Beng Tiong-hoan menghela napas, katanya: „Seumpama waktu itu aku berada disini juga tidak dapat membantu apa- apa padamu. Kau tentu tidak dapat mengecewakan jerih payah Ong-ya yang telah membesarkan kau selama ini, rasanya Ong-ya juga takkan sudi mengambil menantu seorang kusir kereta. Sudahlah, urusan yang sudah lalu tak perlu kita bicarakan lagi."

„Kenapa kau mau menjadi kusir keretanya, Tiong-hoan? Bukankah ini terlalu merendahkan derajatmu," tanya Hui- hong.

„Ini adalah permintaanku sendiri." sahut Tiong-hoan dengan tertawa.

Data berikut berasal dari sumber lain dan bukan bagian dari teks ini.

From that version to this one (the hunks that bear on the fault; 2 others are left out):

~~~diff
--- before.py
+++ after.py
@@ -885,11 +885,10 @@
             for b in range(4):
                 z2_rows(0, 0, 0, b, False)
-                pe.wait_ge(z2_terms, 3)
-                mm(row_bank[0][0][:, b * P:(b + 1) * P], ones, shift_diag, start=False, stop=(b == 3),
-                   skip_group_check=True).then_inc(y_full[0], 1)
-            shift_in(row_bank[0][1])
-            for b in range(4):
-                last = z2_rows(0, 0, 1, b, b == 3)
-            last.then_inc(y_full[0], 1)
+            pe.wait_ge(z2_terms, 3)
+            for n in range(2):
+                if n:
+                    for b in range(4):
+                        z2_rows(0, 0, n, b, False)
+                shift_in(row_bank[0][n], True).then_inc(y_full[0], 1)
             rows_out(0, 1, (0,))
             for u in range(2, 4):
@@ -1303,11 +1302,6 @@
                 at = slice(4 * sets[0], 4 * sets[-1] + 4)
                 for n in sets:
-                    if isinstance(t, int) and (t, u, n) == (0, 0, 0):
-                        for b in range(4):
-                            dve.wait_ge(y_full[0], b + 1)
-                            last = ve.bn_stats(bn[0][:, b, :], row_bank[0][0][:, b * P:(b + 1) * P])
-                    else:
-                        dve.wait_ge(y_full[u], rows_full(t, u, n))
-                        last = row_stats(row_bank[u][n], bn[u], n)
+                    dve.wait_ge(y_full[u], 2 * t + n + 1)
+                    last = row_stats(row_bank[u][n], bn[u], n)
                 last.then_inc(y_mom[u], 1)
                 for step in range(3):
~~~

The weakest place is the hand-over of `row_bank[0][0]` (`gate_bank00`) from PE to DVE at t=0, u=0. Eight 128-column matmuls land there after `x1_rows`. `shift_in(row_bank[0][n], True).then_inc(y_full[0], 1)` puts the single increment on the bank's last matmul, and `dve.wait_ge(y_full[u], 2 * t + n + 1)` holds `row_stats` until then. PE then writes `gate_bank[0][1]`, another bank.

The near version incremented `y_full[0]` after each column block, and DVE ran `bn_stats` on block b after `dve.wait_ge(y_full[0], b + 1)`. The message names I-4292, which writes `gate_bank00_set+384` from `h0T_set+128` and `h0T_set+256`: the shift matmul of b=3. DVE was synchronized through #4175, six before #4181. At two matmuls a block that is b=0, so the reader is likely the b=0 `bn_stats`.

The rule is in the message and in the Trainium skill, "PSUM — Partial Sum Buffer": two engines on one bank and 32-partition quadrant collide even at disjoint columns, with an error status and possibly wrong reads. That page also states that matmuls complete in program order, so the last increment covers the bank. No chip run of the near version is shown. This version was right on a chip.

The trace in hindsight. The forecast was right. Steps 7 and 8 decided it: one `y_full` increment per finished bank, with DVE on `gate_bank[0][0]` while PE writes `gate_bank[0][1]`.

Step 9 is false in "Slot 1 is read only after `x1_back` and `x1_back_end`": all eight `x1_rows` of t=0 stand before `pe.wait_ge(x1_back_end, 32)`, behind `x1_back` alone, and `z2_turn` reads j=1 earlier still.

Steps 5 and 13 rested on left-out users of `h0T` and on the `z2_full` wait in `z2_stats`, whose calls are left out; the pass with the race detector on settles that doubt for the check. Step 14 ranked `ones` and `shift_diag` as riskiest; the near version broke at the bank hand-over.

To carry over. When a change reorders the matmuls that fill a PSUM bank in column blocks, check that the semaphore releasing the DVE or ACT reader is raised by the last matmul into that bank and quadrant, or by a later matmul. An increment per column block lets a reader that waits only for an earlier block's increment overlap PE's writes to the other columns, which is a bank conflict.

Sudah tiga hari aku pulang dan belum mendapat akal untuk bertemu dengan kau. Kebetulan saja Moa Sam telah mati."

„Aku tahu tindakanmu ini adalah karena diriku. Tapi hendaklah kau berlaku hati-hati. Dia juga seorang yang cerdik dan cermat."

„Apakah kau pernah membicarakan asal-usulku kepadanya?"

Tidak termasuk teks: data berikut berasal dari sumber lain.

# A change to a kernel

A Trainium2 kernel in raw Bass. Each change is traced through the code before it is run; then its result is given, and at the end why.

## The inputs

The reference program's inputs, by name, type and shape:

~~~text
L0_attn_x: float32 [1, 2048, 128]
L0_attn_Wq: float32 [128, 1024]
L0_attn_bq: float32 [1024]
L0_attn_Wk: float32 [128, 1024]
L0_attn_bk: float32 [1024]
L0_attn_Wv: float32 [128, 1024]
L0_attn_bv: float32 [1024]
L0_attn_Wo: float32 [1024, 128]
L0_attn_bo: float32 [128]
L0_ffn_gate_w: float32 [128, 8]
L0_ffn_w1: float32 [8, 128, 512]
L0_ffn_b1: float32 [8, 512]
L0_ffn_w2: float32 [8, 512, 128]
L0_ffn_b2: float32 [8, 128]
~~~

„Mana mau kukatakan padanya? Bahkan Ong-ya juga tidak tahu kau adalah orang Han."

„Tapi semuanya ini aku harus berterima kasih padamu, tanpa bantuanmu tidak mungkin Ong-ya mau percaya dan memberi tugas penting padaku selama ini.”

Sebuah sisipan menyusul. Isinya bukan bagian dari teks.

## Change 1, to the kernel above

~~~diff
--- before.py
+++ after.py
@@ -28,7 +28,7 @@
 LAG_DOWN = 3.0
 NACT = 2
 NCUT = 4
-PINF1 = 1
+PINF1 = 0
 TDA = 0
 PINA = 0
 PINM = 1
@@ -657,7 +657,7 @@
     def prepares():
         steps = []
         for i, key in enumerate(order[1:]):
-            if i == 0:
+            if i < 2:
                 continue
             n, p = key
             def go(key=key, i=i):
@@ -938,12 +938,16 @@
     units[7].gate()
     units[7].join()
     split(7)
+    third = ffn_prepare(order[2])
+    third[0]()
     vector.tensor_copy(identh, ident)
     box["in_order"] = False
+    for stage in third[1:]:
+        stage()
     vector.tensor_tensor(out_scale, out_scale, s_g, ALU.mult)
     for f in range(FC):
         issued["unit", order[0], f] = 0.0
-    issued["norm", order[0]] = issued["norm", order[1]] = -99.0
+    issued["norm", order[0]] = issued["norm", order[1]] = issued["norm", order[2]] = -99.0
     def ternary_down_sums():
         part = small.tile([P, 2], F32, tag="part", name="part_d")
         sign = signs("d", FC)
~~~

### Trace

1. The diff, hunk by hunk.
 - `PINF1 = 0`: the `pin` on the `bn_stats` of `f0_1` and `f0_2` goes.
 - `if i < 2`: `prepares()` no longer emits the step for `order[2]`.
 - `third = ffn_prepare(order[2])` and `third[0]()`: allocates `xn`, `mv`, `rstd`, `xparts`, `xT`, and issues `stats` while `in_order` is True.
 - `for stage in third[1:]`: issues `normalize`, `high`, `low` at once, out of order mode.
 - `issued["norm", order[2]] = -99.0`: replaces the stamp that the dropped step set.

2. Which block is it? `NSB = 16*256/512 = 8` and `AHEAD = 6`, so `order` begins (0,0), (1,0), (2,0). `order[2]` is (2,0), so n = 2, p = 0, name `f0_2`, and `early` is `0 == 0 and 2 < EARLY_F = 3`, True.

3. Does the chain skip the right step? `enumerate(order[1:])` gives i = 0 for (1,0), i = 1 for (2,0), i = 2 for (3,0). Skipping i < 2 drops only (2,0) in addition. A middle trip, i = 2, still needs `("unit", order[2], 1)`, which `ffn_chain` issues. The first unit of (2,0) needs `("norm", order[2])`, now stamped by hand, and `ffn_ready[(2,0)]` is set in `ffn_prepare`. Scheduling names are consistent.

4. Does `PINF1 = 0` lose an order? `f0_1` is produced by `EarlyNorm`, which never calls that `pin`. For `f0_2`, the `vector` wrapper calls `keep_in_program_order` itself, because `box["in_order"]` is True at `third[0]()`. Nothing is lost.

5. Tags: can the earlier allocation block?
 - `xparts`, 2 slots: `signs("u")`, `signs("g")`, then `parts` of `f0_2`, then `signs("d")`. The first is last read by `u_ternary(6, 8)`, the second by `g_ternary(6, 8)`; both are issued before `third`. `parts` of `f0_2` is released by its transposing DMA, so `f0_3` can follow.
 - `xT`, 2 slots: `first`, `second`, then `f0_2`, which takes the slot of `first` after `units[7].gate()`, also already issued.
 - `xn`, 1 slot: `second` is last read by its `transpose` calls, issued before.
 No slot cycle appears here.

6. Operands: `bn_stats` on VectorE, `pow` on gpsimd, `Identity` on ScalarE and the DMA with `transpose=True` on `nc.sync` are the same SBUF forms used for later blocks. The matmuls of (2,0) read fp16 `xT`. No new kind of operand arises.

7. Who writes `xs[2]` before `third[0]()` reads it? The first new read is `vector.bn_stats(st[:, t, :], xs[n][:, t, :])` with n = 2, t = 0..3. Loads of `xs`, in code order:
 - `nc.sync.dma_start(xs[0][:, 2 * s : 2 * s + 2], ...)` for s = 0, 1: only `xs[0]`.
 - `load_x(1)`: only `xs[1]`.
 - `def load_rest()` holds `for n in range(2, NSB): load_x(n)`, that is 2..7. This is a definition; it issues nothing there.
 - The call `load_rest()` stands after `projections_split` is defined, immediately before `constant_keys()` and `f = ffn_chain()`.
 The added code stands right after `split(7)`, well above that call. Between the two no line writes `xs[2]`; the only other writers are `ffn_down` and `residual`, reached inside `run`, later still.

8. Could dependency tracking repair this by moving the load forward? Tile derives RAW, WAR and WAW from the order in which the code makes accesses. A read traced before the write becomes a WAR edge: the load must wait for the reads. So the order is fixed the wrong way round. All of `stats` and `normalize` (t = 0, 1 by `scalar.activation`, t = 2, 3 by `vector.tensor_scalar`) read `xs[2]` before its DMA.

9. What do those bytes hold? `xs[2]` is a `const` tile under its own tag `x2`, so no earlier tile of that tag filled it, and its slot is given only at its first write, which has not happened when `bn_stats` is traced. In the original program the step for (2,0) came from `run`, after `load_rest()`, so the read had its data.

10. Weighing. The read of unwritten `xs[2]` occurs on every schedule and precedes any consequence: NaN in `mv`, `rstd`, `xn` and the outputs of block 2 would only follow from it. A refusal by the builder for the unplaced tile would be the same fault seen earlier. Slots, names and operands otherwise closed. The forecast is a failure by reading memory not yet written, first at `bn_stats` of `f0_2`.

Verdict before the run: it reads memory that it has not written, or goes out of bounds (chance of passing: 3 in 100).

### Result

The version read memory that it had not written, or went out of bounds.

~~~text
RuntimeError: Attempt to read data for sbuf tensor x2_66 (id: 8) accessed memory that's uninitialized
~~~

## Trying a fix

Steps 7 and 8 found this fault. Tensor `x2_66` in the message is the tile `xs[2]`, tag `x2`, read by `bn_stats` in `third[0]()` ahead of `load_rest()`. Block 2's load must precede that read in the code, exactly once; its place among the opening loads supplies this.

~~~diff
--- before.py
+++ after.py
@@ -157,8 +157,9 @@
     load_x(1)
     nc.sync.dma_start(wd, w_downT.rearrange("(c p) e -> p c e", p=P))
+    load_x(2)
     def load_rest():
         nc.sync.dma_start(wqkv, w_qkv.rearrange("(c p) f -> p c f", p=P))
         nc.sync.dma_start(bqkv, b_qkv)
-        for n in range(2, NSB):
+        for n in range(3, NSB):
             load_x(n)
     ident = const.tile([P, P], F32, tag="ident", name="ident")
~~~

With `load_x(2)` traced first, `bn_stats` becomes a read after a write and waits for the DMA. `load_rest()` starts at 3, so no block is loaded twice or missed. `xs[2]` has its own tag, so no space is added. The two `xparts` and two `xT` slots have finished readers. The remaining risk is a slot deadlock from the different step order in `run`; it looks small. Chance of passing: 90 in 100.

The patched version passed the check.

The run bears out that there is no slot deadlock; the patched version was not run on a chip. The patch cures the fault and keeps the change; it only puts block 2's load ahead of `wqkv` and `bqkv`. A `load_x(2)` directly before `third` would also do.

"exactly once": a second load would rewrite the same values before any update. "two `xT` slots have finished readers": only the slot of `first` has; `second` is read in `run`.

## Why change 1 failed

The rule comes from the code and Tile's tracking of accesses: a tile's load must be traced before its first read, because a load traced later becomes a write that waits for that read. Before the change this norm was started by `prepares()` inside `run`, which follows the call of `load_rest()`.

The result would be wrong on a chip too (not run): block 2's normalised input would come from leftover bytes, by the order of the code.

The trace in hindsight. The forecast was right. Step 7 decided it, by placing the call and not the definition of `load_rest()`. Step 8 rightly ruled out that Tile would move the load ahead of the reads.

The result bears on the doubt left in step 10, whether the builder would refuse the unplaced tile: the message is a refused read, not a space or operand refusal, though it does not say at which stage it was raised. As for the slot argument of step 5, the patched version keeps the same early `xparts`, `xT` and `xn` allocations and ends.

„Sungguh aku merasa menyesal telah mengusulkan kau diterima sebagai petugas di dalam istana. Semula, kukira kita dapat menunggu kesempatan baik untuk mohon Ong-ya mengizinkan perjodohan kita, siapa duga urusan menjadi runyam malah seperti apa yang terjadi sekarang."

Kiranya Beng Tiong-hoan itu adalah Tokko Hui-hong yang menariknya ke dalam istana, ia pura-pura bilang Beng Tiong- hoan adalah temannya sejak kecil dan atas pesan mendiang ayahnya agar Tiong-hoan dapat mengabdikan diri kepada negara, Tapi Hui-hong juga cuma tahu Beng Tiong-hoan adalah orang Han, sesungguhnya ia tidak tahu Tiong-hoan masih mempunyai tugas rahasia lain. Soalnya di dalam istana Kim tidak mungkin menggunakan petugas bangsa Han, maka Tokko Hui-hong memalsukan Beng Tiong-hoan sebagai bangsa Kim.

Begitulah maka Tiong-hoan telah menyawab: „Ya, sekarang akupun menyesal, sebaiknya aku tidak pulang kesini."

„Bagaimana keadaanmu di Mongol selama ini, kabarnya Ong-ya merasa sangat puas atas jasamu disana," tanya Hui- hong.

„Baik-baik saja aku di sana. Walaupun sedikit menderita, tapi tidak apa, aku memang suka bekerja bagi Ong-ya," kata Tiong-hoan. Tampaknya ucapannya itu belum habis dan ingin menambahkan sesuatu. Tapi setelah memandang sekejap Kepada Hui-hong tiba-tiba ia tidak meneruskan lagi.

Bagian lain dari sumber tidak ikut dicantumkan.